=== Your task ===
Copy every line of the data that includes the string "copies".

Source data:
== == ==
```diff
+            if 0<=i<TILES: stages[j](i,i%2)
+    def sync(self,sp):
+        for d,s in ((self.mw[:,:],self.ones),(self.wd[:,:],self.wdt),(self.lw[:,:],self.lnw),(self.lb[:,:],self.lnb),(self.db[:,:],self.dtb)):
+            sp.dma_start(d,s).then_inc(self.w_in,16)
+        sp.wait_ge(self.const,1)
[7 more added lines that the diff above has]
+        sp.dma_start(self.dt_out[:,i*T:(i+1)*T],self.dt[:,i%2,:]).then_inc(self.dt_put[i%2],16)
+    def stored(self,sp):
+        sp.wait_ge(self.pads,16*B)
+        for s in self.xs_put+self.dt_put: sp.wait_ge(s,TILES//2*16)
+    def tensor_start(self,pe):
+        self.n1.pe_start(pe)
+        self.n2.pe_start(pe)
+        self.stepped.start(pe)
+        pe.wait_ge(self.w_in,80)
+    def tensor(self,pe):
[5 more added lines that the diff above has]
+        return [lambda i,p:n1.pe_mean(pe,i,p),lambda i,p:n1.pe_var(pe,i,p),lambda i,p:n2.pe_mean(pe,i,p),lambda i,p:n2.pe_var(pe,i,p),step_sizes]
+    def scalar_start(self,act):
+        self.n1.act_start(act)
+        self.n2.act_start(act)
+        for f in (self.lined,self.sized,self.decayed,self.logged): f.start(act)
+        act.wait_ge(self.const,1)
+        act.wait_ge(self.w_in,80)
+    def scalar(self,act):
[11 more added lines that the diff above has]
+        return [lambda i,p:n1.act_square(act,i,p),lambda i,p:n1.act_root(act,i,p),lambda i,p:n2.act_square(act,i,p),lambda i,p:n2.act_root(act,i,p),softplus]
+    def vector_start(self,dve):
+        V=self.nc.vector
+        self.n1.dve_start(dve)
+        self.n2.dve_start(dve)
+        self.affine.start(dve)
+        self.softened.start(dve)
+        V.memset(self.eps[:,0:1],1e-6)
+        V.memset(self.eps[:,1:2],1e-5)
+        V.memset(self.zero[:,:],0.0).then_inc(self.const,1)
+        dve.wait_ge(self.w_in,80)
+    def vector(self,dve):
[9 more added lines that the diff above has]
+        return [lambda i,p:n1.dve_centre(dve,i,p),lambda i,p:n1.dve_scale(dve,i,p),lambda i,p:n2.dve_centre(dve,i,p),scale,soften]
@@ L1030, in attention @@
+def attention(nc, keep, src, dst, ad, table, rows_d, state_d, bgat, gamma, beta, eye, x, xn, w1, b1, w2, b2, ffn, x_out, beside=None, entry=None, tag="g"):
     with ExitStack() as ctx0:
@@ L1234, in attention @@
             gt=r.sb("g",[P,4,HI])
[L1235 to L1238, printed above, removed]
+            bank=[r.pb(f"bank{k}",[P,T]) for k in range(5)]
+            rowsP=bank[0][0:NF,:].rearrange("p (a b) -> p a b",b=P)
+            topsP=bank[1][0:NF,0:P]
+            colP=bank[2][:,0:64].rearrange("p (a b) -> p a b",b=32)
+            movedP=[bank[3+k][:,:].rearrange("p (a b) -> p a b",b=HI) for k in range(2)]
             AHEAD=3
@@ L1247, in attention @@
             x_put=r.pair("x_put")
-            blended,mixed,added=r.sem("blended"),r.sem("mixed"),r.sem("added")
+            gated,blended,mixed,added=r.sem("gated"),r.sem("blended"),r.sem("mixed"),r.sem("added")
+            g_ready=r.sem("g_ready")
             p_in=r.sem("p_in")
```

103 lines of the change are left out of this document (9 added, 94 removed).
== == ==
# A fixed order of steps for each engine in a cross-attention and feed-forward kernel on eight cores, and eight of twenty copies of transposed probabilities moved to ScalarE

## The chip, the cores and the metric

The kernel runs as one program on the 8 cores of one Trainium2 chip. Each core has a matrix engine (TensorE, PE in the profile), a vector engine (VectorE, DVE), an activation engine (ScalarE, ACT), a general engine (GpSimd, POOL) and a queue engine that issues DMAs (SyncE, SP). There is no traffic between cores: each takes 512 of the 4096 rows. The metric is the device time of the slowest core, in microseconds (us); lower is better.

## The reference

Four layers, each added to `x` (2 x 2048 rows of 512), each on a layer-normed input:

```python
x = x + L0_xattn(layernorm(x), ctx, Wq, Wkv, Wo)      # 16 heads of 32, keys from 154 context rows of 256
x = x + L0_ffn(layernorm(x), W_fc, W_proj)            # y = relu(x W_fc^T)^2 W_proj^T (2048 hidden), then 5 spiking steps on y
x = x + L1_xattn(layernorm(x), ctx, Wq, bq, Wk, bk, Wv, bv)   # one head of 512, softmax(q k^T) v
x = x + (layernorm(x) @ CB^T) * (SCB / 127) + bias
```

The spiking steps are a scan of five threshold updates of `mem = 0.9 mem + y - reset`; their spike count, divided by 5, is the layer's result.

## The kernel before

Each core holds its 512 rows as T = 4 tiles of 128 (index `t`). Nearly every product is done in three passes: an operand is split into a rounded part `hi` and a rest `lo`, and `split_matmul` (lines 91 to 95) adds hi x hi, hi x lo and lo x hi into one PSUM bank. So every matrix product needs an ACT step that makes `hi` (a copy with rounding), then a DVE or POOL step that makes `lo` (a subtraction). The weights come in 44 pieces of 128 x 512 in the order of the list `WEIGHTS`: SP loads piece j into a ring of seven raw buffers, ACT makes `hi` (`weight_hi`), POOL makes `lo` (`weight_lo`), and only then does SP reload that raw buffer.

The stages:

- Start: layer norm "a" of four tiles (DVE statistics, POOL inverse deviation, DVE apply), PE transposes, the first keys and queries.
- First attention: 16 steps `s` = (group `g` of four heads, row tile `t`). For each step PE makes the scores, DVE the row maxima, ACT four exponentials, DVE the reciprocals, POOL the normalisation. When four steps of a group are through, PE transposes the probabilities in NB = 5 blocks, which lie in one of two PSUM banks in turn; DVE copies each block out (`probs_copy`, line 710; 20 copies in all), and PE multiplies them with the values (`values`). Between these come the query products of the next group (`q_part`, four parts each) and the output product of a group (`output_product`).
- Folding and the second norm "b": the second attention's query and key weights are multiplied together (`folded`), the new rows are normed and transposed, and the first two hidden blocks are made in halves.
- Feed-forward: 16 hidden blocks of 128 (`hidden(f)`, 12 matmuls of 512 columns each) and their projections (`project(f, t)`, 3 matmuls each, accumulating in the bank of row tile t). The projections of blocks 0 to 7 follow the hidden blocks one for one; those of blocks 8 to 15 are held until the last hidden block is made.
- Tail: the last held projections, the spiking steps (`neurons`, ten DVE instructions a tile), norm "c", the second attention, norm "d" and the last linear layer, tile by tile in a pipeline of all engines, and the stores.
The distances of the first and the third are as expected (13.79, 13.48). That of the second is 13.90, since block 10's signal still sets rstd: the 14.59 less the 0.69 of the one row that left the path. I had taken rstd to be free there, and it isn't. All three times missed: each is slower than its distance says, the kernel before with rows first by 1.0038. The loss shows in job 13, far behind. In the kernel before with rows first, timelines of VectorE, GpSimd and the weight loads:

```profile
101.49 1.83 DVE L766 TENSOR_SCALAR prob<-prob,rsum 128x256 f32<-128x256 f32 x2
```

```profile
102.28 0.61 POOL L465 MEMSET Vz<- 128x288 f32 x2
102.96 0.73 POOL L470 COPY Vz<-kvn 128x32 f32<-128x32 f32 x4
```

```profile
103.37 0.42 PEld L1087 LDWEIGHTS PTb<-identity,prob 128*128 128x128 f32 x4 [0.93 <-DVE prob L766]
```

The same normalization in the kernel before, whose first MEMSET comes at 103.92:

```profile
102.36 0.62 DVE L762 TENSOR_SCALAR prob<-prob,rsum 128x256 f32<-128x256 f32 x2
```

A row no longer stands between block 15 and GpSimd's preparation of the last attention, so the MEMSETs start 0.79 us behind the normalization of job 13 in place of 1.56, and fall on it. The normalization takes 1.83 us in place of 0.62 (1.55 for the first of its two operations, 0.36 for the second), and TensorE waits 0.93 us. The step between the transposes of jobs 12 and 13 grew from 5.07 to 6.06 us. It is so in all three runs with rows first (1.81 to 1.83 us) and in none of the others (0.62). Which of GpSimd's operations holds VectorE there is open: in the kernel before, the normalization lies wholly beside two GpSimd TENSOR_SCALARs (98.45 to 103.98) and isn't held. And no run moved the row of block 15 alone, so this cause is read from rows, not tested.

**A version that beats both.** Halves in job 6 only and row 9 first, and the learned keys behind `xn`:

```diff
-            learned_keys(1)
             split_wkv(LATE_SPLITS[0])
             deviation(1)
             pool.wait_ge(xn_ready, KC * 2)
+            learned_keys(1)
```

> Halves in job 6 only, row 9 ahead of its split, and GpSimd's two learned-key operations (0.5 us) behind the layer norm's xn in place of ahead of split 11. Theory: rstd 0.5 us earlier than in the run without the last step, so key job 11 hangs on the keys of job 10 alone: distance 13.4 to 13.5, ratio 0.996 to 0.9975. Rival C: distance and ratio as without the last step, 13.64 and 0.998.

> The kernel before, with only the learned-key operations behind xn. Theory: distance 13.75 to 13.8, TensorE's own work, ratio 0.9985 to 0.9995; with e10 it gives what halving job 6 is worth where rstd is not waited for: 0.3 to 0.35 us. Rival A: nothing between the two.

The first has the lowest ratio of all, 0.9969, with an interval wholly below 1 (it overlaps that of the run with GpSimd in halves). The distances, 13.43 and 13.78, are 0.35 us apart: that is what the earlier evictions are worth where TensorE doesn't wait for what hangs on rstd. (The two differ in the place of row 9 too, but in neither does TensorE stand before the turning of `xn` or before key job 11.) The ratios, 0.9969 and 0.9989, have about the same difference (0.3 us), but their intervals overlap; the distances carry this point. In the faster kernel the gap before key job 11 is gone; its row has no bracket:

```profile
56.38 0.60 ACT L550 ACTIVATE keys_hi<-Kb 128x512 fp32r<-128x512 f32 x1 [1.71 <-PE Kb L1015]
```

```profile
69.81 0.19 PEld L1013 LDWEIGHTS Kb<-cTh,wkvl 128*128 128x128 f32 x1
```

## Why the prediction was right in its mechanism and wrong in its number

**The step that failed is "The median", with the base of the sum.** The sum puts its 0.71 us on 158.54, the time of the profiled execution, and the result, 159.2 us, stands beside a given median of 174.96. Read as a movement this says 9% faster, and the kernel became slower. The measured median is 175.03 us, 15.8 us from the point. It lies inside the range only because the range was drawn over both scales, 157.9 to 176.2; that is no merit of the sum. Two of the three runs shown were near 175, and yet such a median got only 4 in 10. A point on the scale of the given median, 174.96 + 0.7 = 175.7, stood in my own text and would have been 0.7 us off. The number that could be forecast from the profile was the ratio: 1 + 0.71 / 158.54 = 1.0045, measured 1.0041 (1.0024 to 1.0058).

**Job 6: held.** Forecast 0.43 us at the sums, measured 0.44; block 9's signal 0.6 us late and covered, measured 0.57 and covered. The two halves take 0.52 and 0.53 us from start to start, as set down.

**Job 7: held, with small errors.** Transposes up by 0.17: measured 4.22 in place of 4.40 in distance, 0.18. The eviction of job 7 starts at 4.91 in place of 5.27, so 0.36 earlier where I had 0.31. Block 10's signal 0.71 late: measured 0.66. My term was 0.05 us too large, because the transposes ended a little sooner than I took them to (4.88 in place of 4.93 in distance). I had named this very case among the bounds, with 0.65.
== == ==
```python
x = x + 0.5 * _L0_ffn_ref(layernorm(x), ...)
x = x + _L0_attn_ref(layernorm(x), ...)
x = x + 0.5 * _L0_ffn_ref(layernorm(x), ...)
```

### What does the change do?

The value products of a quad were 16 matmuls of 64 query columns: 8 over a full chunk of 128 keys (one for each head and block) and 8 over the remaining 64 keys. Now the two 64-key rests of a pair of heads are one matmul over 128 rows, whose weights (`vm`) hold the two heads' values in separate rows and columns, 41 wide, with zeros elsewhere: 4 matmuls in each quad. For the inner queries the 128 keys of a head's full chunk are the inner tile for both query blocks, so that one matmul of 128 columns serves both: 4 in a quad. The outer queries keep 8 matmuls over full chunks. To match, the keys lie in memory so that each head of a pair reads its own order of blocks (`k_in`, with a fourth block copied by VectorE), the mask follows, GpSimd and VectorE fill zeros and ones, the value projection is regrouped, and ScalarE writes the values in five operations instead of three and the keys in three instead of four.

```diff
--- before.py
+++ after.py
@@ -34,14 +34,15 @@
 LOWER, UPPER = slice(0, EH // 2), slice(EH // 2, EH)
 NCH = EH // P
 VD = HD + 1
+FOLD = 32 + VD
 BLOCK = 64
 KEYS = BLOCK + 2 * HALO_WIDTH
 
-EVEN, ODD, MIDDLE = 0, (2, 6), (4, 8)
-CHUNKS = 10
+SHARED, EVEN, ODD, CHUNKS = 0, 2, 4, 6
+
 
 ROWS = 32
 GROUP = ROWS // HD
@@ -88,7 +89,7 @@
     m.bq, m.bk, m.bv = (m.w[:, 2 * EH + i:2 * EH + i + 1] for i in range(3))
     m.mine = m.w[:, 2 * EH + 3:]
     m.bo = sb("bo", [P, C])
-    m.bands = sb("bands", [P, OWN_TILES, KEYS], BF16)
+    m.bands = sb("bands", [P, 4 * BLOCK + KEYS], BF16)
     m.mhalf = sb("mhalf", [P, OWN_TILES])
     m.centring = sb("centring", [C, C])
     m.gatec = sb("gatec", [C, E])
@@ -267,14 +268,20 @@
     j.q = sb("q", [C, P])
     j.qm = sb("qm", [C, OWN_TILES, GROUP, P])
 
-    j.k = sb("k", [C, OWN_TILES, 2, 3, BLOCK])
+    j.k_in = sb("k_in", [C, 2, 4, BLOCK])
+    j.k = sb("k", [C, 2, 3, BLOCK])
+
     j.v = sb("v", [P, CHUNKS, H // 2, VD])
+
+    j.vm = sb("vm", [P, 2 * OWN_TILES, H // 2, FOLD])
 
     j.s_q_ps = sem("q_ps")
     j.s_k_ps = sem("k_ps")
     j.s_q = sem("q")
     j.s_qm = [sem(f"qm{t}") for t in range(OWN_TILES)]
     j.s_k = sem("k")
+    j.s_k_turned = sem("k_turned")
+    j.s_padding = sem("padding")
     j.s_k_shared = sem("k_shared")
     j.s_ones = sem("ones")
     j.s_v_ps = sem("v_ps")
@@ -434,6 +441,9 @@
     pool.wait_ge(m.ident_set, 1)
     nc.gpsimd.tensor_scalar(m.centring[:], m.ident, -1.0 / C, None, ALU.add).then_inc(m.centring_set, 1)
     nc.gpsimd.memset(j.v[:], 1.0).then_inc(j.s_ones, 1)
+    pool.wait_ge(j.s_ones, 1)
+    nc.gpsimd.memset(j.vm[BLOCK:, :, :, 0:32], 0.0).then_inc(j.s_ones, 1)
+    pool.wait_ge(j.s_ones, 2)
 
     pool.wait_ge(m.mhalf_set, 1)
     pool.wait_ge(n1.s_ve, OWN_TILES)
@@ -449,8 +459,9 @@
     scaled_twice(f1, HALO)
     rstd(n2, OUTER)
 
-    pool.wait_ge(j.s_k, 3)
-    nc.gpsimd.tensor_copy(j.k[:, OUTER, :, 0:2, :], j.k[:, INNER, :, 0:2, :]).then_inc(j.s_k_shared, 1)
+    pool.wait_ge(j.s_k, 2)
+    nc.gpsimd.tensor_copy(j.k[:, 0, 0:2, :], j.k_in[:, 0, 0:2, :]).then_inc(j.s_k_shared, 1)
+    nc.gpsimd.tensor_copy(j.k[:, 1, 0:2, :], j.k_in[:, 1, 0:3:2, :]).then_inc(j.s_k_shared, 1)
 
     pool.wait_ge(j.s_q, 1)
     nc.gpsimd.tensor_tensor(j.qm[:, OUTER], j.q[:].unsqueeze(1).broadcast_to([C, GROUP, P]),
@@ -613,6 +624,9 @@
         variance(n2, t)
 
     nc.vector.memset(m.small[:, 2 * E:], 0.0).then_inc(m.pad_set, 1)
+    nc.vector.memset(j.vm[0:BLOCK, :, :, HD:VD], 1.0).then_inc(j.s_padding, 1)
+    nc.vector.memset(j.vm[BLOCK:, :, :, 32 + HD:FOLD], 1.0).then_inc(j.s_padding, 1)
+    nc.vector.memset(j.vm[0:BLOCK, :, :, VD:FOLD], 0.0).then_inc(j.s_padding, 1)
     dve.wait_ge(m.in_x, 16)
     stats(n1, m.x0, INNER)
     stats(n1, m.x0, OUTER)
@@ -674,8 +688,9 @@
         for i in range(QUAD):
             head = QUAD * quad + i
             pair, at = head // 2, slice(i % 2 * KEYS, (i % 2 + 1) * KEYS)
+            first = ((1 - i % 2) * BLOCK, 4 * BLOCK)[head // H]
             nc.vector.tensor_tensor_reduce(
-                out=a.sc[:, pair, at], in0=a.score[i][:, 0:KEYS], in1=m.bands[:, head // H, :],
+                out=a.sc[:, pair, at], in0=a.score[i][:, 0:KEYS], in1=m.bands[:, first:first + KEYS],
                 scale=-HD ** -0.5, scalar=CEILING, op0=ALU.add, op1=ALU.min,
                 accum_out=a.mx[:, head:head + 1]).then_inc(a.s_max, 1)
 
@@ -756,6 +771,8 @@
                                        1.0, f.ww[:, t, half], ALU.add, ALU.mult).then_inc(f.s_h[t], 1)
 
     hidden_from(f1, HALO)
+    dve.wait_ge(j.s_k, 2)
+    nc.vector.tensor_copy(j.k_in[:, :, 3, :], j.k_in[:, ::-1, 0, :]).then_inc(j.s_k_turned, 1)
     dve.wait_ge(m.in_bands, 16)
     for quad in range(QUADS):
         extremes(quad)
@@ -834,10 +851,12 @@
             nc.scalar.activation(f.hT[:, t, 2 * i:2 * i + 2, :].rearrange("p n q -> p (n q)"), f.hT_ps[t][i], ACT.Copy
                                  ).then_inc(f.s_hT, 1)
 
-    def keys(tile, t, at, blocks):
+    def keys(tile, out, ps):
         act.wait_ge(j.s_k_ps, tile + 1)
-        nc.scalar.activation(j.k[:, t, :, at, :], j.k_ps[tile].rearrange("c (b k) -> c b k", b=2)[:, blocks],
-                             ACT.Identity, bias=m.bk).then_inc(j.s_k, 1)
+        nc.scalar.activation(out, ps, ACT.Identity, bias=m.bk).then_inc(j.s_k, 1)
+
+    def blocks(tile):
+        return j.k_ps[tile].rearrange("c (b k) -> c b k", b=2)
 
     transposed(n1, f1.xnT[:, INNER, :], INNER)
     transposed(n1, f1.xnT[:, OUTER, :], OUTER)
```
== == ==
=== Answer for the task ===
# A fixed order of steps for each engine in a cross-attention and feed-forward kernel on eight cores, and eight of twenty copies of transposed probabilities moved to ScalarE
- First attention: 16 steps `s` = (group `g` of four heads, row tile `t`). For each step PE makes the scores, DVE the row maxima, ACT four exponentials, DVE the reciprocals, POOL the normalisation. When four steps of a group are through, PE transposes the probabilities in NB = 5 blocks, which lie in one of two PSUM banks in turn; DVE copies each block out (`probs_copy`, line 710; 20 copies in all), and PE multiplies them with the values (`values`). Between these come the query products of the next group (`q_part`, four parts each) and the output product of a group (`output_product`).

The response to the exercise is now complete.